Wednesday, December 10, 2025

Yo Ho Ho

The United States has apparently seized a tanker ship carrying oil from Venezuela to Cuba. The stated rationale for this is that the ship has been sanctioned for, at some point in the past, carrying oil from Iran, when that nation was barred from exporting.

I hadn't realized that vehicles could be sanctioned this way. Until now, I'd been under the impression that sanctioned were always leveled against individuals and organizations, whether those were businesses, governments or other entities. I looked at a United Nations page on sanctioned vessels, and it seems the main penalty there is that such ships are to be barred from ports. Which, honestly, seems kind of toothless to me. After all, if someone is sending goods into North Korea, it makes sense that they would simply use ships that had the range to make it all the way there without needing to make any stops along the way.

So in this sense, the Trump Administration seizing the ship makes a certain amount of sense. What I'm a bit dubious about is the fate of the cargo.

Asked what would happen with the oil, Trump said: "We keep it, I guess."

US seizes sanctioned oil tanker off coast of Venezuela, Trump says

Maybe it's just me, but this seems like it's making the United States Coast Guard into commerce raiders at best, and privateers at worse. But maybe there's some rule that says that people ship things on sanctioned vessels at their own risk.

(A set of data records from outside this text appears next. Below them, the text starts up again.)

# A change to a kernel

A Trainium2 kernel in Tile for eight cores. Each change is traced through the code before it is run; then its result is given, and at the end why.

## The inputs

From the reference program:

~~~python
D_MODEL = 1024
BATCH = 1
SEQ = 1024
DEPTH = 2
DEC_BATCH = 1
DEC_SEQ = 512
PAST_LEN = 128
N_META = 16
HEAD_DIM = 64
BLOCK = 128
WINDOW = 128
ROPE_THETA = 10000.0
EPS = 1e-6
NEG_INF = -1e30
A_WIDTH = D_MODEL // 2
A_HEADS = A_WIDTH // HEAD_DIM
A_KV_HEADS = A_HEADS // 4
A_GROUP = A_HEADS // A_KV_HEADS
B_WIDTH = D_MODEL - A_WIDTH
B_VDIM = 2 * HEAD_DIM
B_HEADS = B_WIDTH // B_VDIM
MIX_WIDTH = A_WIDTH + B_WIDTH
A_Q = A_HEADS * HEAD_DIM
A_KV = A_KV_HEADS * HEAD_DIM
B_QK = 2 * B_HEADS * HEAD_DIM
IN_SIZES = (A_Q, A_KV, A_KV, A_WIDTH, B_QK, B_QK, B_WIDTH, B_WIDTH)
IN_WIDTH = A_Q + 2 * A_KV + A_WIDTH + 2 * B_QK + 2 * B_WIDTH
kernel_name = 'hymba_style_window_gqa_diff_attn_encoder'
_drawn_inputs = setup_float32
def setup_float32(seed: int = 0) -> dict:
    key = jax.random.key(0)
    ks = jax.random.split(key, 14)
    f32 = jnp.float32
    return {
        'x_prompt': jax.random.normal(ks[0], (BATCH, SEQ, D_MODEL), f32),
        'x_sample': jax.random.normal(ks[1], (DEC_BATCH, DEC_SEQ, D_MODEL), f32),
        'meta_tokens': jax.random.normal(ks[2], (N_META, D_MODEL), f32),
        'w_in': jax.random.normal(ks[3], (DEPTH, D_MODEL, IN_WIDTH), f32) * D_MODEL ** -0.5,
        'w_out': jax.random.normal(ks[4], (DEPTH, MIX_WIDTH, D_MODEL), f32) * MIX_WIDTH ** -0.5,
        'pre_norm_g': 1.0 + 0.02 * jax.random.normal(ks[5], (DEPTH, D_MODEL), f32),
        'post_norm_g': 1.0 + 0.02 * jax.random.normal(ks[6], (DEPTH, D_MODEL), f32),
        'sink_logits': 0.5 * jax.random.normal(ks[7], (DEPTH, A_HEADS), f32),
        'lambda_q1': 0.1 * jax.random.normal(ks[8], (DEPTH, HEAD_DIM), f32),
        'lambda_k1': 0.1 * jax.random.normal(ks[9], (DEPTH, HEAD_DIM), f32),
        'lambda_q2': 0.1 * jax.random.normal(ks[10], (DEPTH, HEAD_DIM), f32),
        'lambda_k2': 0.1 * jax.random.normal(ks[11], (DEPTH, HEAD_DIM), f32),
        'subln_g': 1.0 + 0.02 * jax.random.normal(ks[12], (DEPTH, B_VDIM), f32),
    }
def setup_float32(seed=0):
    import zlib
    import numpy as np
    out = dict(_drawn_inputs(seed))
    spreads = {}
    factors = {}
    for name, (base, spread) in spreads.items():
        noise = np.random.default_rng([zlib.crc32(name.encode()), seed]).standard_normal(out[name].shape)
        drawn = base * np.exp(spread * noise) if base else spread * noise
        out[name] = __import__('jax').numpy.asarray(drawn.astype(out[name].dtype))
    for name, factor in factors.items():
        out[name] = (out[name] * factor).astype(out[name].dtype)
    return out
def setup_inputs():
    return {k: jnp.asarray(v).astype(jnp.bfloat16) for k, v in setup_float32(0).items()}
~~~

Still, it creates a perverse incentive for President Trump, at least, to wait for sanctioned vessels to load up on cargoes and then seize them, if the cargo is then free for the taking. This is an act that I can see other nations getting in on. Although President Trump does seem to have a real soft spot for anything having to do with petroleum.

But I wonder about the real goal here. It seems fairly clear that this is a means of putting pressure on the Maduro Administration, although knowing President Trump, I'm doubtful that much thought has gone into what happens if it works. There may be an attempt to set up a pro-Washington client government in Caracas, but I'd be willing to bet that any such effort would be doomed to failure, especially if it seemed that the United States was hoping to set up the sort of cheap resource hub that the Bush Administration supposedly had in mind for Iraq. I suspect that Russia and China already have accounts set up to bankroll and anti-American insurgency if President Maduro loses his grip on power.

The United States playing pirate as a way of throwing its weight around will, of course, have consequences. But not for the President or Congressional Republicans. The rest of us will have to wait and see what this most recent act of international bullying costs us. This could be a very expensive tanker's worth of crude, when it's all said and done.